The death of chocolate?

The day that supermarket shelves inhabited by chocolate become emptied, I shall, unabashed, organize a requiem. Trivial you say for a grown woman to cry over? Well, forget me and my fear of being widowed by chocolate. The Mars company, probably the largest chocolate manufacturer in the world, was gripped by such fear a few years ago that in 2008, they decided to do something about it.

I just read in the Washington Post last Sept. 15 that the Mars company, in partnership with IBM, would have, by the end of this year, finished sequencing the DNA of chocolate — the complete chocolate genome. This means that they have identified all the genes that make up chocolate. Knowing the chocolate genome is the mother of all chocolate recipes since knowing the genes responsible for the myriads of traits — sweetness, acidity, texture, fat content etc. — that makes chocolate what it is will help, not only in balancing these traits but most importantly to save chocolate from impending death.

What death, you ask? In the 1980s, a fungus called witches’ broom plagued the cacao trees of Brazil, once one of the largest producers of cacao. It wiped out an industry. A fungus could hitch a ride through a careless tourist, through the winds that cross the Atlantic to Africa (West Africa is the largest cacao producer in the world now). It could even be carried by someone who thinks they can win some victory for humanity by intentionally wiping out cacao. That is why the sequencing of the chocolate genome three years ahead of schedule is a lifesaver.

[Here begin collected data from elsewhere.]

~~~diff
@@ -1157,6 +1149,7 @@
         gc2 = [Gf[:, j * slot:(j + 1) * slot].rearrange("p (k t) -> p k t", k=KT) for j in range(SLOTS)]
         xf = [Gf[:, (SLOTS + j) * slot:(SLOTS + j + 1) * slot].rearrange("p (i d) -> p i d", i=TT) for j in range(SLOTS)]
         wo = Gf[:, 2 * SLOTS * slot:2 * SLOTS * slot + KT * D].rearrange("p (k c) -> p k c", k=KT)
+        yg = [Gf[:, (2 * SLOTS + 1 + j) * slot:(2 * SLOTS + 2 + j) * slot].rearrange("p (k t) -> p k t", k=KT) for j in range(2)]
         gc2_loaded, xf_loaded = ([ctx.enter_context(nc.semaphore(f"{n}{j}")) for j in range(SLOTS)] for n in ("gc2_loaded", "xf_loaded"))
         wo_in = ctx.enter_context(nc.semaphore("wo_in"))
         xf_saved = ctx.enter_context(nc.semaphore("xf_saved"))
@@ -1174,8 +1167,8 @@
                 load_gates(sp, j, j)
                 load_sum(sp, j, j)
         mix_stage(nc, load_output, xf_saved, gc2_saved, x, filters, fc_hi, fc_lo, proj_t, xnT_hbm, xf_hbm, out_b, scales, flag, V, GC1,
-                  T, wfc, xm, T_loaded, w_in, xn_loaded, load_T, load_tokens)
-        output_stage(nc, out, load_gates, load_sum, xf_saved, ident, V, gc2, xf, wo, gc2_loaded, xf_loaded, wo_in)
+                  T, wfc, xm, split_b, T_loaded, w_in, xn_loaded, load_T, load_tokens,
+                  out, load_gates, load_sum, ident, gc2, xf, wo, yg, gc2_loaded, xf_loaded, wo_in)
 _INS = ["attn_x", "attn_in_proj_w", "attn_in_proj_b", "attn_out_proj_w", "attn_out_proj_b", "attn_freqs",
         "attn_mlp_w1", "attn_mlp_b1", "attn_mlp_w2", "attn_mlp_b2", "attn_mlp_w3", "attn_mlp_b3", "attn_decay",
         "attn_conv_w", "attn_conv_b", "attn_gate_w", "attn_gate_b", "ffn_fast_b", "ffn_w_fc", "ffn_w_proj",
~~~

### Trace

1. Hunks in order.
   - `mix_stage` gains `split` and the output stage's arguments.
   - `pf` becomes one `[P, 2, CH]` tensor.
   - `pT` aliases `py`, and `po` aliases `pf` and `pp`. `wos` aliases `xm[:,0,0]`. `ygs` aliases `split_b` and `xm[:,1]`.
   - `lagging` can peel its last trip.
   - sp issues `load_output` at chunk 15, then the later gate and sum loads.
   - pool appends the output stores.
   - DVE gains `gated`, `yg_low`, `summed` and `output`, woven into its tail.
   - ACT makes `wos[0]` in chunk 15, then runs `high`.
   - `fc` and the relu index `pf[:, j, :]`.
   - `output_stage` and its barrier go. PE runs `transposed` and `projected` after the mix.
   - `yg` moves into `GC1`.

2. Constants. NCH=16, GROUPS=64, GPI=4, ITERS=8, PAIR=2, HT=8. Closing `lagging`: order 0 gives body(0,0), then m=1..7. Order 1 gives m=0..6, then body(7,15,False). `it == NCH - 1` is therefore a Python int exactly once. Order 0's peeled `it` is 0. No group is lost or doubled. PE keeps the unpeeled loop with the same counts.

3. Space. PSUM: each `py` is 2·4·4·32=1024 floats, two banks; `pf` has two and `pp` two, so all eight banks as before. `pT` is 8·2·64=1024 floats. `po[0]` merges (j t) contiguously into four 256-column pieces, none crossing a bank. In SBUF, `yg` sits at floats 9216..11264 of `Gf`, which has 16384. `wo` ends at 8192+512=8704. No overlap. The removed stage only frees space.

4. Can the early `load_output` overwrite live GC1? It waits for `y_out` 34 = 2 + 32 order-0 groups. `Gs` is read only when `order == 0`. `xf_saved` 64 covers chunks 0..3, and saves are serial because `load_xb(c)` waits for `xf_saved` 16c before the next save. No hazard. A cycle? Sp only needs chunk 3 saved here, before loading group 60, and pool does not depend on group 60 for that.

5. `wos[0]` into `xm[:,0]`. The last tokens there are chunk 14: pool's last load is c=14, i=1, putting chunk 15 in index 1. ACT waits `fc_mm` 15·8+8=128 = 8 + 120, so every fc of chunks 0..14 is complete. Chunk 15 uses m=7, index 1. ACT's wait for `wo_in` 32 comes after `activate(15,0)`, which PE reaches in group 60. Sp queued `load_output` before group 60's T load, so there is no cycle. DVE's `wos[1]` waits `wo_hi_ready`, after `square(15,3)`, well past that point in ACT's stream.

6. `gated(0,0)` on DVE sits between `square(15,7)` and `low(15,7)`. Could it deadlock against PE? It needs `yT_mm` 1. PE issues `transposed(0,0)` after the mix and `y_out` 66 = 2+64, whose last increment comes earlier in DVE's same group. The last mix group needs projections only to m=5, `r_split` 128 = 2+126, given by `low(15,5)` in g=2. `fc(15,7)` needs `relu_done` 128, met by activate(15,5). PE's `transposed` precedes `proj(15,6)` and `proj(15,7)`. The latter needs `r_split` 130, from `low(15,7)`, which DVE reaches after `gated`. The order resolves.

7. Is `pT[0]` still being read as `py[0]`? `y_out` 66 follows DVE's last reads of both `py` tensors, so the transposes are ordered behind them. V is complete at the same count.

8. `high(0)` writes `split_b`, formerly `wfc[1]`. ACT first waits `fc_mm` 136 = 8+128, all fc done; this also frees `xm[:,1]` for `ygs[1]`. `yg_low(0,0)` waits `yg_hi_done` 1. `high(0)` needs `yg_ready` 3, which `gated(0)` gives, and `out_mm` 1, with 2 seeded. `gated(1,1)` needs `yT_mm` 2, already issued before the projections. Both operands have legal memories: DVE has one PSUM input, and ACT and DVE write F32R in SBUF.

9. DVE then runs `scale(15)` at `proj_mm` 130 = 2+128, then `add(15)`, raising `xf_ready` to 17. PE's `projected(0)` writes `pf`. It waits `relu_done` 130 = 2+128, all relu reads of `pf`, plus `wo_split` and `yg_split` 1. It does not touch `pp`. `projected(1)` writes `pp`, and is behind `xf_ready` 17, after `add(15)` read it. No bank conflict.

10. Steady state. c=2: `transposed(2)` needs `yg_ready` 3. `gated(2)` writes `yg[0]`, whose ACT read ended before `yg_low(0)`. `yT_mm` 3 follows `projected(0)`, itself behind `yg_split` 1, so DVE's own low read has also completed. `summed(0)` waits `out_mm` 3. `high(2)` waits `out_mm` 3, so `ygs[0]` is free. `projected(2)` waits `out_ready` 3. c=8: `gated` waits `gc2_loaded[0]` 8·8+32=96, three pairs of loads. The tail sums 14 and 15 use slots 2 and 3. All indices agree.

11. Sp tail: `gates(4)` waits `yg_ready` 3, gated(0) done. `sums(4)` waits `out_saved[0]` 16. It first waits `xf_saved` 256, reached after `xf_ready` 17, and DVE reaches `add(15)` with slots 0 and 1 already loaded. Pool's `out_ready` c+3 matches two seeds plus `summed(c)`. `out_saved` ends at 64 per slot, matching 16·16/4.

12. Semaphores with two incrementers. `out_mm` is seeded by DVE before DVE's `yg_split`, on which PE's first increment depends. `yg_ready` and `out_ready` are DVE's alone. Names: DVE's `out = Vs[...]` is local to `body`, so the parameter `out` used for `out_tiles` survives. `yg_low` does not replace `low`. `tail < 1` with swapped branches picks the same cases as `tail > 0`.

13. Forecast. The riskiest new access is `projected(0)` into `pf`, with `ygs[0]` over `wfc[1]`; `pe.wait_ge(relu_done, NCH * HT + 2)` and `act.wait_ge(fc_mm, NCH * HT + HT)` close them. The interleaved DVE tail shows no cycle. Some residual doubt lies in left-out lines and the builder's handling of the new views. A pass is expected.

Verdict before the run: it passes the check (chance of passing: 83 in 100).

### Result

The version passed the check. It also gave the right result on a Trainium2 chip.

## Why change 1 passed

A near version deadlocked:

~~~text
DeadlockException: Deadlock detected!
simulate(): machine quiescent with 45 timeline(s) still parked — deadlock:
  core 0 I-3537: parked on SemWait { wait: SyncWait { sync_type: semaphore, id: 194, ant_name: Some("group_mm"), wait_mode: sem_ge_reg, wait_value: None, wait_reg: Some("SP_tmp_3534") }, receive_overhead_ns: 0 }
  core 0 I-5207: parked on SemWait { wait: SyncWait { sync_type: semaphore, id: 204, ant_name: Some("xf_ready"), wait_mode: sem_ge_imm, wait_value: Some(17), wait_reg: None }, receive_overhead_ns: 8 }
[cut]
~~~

When the chocolate genome is completed, like the human genome, it will be available online for free to all who know what to do with all that information. The Mars company is sharing that information to all those who can make use of all that data. This information could be used to re-engineer cacao trees to make them more resistant to infestations like the witches’ broom. This is no different from what rice researchers are doing since they have been able to sequence the rice genome earlier.

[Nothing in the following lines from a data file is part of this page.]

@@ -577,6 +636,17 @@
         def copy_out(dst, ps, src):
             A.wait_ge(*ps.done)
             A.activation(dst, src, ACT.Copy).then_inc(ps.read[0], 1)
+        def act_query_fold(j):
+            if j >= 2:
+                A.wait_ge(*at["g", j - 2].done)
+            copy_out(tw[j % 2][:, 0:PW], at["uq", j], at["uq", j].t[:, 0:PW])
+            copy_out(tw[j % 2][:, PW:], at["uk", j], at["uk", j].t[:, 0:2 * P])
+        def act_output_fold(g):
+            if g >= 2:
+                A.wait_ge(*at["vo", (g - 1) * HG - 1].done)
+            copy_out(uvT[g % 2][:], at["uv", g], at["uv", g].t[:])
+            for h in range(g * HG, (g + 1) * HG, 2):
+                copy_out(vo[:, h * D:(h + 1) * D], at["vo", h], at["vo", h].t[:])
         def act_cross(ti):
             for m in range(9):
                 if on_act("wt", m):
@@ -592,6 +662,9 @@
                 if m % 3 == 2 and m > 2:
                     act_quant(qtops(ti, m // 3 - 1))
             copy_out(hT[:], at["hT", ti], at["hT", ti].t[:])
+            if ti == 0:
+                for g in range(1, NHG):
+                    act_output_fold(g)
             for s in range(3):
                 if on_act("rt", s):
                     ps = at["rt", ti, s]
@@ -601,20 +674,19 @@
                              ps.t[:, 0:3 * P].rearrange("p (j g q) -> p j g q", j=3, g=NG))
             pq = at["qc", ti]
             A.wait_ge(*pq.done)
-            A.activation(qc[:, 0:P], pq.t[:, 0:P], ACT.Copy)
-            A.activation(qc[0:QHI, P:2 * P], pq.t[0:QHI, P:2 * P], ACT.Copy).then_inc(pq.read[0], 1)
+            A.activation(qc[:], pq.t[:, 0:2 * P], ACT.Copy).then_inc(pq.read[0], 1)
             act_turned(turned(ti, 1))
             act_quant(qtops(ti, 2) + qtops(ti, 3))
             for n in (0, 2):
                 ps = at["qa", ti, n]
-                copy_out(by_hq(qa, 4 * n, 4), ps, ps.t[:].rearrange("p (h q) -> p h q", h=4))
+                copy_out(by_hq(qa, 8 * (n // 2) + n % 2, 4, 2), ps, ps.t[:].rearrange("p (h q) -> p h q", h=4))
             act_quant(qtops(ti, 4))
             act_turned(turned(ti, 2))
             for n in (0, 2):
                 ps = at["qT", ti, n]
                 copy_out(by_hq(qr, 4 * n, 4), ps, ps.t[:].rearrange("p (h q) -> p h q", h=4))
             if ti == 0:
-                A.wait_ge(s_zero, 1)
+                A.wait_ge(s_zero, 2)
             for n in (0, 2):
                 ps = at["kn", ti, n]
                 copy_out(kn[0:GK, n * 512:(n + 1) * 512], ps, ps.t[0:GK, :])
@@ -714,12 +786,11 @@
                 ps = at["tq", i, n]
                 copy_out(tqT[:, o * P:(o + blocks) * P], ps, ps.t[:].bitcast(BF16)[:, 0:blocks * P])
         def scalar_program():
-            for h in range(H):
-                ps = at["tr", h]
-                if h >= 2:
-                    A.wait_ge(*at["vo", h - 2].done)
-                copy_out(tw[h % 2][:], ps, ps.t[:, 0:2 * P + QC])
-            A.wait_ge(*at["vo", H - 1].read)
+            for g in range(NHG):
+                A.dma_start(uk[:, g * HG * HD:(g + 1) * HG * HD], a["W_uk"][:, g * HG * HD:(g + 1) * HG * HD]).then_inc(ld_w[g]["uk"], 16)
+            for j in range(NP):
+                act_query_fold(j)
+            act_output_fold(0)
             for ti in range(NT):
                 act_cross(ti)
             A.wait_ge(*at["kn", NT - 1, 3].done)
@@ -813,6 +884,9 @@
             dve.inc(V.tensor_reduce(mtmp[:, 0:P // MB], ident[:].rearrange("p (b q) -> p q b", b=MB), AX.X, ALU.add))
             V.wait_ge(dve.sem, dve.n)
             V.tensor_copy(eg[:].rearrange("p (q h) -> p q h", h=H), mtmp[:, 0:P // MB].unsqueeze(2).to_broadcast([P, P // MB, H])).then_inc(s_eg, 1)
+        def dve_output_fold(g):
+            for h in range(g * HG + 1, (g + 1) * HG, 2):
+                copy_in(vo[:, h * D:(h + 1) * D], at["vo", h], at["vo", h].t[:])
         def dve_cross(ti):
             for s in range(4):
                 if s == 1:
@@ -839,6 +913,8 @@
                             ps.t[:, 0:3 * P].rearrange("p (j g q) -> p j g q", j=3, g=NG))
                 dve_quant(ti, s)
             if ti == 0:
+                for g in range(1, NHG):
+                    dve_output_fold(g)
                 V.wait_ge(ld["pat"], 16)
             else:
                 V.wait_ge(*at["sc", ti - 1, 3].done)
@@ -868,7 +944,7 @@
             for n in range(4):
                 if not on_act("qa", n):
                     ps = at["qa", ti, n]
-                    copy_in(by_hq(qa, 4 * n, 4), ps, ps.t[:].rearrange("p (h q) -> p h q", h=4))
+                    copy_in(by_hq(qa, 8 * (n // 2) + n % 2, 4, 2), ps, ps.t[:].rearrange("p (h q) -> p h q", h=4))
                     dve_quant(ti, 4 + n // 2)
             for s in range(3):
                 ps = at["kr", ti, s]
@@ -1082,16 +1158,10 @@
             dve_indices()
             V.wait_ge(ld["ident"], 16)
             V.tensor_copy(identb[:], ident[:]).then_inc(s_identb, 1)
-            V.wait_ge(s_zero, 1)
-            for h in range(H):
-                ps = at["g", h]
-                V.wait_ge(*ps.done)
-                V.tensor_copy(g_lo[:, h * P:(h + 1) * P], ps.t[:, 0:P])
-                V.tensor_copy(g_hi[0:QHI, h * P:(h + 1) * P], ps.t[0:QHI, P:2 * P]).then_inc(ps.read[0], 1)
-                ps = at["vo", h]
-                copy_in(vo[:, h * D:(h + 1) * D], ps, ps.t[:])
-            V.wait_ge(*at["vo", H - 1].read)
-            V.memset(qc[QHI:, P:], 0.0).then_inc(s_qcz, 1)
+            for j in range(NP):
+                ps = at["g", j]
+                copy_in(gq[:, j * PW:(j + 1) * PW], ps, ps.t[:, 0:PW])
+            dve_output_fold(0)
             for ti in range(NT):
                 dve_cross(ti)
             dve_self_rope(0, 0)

Chocolate has been found out to be tied with moods. But the studies I have read over the years seem to always shy away from definite statements about what really is the relationship between chocolate and mood. Chocolate contains substances that will freak out drug enforcement units if they did not occur in such minute traces per serving. I think you would have to eat vats of cacao to be on their Most Wanted List but not before the people from Talentadong Pinoy contact you to be in their show.

But out of labs into the private corners of PMSing women, or in a buffet of chocolate desserts that make me wish that if there were a heaven that it be made of chocolate, or having the worst day of your life and being handed a chocolate by a sympathetic stranger at the airport, there are hardly any more candidates for a more universal flavor currency for peace on earth and goodwill to all.